Statistical Power¶
Formula¶
\[
\text{Power}=P(\text{reject } H_0 \mid H_1 \text{ is true}) = 1-\beta
\]
Plot¶
fn: 1/(1+exp(-4*(x-0.5)))
xmin: 0
xmax: 1.5
ymin: 0
ymax: 1.05
height: 280
title: Example power curve vs effect size (illustrative)
Parameters¶
- \(H_0\): null hypothesis
- \(H_1\): alternative hypothesis
- \(\beta\): Type II error probability
What it means¶
Power is the probability a test detects a real effect (i.e., correctly rejects \(H_0\) when the alternative is true).
What it's used for¶
- Sample-size planning.
- Designing experiments with adequate sensitivity.
Key properties¶
- Increases with larger effect size, larger sample size, and lower noise.

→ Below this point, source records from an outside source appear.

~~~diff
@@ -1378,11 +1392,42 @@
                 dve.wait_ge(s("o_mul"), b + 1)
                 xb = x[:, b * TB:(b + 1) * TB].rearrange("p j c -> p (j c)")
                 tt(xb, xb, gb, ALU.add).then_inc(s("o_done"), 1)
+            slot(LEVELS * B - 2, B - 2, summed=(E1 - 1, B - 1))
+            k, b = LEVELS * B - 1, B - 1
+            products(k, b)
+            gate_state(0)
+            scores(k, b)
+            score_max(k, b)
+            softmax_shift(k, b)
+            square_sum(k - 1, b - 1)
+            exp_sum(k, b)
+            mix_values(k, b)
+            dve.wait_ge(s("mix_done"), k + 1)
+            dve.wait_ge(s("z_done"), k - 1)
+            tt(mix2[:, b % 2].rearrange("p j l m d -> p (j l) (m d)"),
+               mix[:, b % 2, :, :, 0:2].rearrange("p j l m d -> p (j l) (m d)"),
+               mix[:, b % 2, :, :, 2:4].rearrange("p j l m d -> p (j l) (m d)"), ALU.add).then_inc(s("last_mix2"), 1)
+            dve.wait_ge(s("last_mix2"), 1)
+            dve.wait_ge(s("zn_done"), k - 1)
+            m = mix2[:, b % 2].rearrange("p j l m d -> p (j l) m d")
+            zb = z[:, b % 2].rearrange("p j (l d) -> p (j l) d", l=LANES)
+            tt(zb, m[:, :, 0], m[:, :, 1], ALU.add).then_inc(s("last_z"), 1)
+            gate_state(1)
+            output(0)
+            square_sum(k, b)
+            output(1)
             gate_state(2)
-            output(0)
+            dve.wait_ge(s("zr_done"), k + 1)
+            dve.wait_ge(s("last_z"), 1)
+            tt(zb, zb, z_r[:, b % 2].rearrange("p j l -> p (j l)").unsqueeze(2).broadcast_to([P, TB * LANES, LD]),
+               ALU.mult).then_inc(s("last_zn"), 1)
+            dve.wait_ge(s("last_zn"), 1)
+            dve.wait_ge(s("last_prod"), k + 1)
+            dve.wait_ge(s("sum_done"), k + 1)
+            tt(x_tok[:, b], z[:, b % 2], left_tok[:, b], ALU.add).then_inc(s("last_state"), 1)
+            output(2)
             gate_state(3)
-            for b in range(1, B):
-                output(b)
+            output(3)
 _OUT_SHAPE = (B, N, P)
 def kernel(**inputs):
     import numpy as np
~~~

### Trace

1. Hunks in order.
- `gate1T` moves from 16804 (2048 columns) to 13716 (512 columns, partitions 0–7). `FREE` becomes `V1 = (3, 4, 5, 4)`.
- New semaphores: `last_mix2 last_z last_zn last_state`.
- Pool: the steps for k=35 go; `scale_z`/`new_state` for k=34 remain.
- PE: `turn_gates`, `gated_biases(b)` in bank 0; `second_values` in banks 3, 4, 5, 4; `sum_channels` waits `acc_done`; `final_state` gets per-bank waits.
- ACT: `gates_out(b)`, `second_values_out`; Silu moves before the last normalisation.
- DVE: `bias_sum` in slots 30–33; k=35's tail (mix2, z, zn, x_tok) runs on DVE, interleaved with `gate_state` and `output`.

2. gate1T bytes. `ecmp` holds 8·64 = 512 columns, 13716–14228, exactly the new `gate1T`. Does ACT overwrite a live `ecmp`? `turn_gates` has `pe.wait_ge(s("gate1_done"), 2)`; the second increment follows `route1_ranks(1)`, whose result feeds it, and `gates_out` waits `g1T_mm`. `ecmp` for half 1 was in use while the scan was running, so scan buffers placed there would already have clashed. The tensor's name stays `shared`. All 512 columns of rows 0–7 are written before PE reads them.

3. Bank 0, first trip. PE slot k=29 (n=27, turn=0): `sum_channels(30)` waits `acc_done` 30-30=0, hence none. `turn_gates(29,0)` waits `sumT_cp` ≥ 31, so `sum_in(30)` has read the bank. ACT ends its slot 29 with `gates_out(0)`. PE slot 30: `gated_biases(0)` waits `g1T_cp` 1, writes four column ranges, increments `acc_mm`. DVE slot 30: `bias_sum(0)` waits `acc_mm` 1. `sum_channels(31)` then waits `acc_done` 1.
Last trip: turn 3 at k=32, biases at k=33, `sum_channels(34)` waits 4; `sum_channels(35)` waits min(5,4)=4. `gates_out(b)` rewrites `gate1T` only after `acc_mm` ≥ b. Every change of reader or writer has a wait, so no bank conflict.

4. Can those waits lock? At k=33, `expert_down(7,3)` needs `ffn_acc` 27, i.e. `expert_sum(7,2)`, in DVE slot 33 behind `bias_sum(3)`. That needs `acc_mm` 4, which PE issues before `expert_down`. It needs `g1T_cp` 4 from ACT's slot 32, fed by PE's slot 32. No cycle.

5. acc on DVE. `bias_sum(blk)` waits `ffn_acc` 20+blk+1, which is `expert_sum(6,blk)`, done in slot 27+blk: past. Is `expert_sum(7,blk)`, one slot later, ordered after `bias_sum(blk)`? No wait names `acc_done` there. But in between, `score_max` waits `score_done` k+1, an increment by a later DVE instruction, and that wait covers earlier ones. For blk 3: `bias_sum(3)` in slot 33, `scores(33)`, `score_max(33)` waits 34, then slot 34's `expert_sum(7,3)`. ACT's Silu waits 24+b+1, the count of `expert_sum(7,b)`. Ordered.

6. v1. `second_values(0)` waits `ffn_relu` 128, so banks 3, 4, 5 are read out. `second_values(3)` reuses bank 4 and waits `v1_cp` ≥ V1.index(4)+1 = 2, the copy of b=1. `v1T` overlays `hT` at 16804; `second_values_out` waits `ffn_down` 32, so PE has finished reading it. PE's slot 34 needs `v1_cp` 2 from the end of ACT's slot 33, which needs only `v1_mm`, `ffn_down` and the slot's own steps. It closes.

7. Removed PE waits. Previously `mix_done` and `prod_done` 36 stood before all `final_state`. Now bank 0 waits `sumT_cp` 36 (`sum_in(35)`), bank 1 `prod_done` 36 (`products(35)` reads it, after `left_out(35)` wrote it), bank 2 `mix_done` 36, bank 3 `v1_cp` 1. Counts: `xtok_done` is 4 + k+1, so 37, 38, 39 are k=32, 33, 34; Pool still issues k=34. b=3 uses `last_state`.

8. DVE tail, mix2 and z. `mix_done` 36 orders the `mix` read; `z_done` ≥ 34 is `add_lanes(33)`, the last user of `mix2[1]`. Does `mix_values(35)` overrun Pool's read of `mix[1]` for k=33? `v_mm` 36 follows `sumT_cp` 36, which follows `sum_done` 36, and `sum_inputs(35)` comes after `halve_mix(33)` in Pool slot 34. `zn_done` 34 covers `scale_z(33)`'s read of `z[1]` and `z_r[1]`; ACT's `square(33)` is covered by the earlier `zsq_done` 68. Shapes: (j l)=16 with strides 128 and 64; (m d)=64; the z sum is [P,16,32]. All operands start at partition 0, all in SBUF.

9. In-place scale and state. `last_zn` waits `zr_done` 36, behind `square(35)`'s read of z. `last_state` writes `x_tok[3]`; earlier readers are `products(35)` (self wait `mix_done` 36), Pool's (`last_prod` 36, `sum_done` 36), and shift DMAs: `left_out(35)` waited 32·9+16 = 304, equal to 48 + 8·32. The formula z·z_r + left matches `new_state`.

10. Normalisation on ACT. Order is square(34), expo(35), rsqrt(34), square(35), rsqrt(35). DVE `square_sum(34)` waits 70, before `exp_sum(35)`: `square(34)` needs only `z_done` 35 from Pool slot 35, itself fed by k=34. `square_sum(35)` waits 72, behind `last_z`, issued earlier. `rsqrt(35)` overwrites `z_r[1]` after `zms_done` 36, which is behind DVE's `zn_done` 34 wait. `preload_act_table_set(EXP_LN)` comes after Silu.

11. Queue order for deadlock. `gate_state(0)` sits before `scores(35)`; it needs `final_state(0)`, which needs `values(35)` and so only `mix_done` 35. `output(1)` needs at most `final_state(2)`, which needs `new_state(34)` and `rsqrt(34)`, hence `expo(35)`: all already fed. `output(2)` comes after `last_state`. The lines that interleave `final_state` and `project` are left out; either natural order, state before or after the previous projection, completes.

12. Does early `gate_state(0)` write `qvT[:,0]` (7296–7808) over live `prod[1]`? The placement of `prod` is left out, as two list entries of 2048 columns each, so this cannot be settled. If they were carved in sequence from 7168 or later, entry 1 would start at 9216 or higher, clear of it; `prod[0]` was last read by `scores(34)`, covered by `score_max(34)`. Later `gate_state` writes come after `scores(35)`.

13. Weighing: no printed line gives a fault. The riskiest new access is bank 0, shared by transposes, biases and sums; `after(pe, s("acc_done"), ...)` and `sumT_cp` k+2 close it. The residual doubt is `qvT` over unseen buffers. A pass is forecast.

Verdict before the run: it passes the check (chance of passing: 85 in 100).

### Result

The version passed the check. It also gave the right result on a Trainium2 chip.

- Depends on significance level and test choice.
Common gotchas¶
- Low power increases false negatives and unstable effect estimates.
- Post-hoc "observed power" is often not very informative.
Example¶
Before an experiment, compute sample size needed to achieve 80% power for a target effect size.
How to Compute (Pseudocode)¶
Input: test family, significance level alpha, effect size assumptions, variance assumptions, candidate sample size(s)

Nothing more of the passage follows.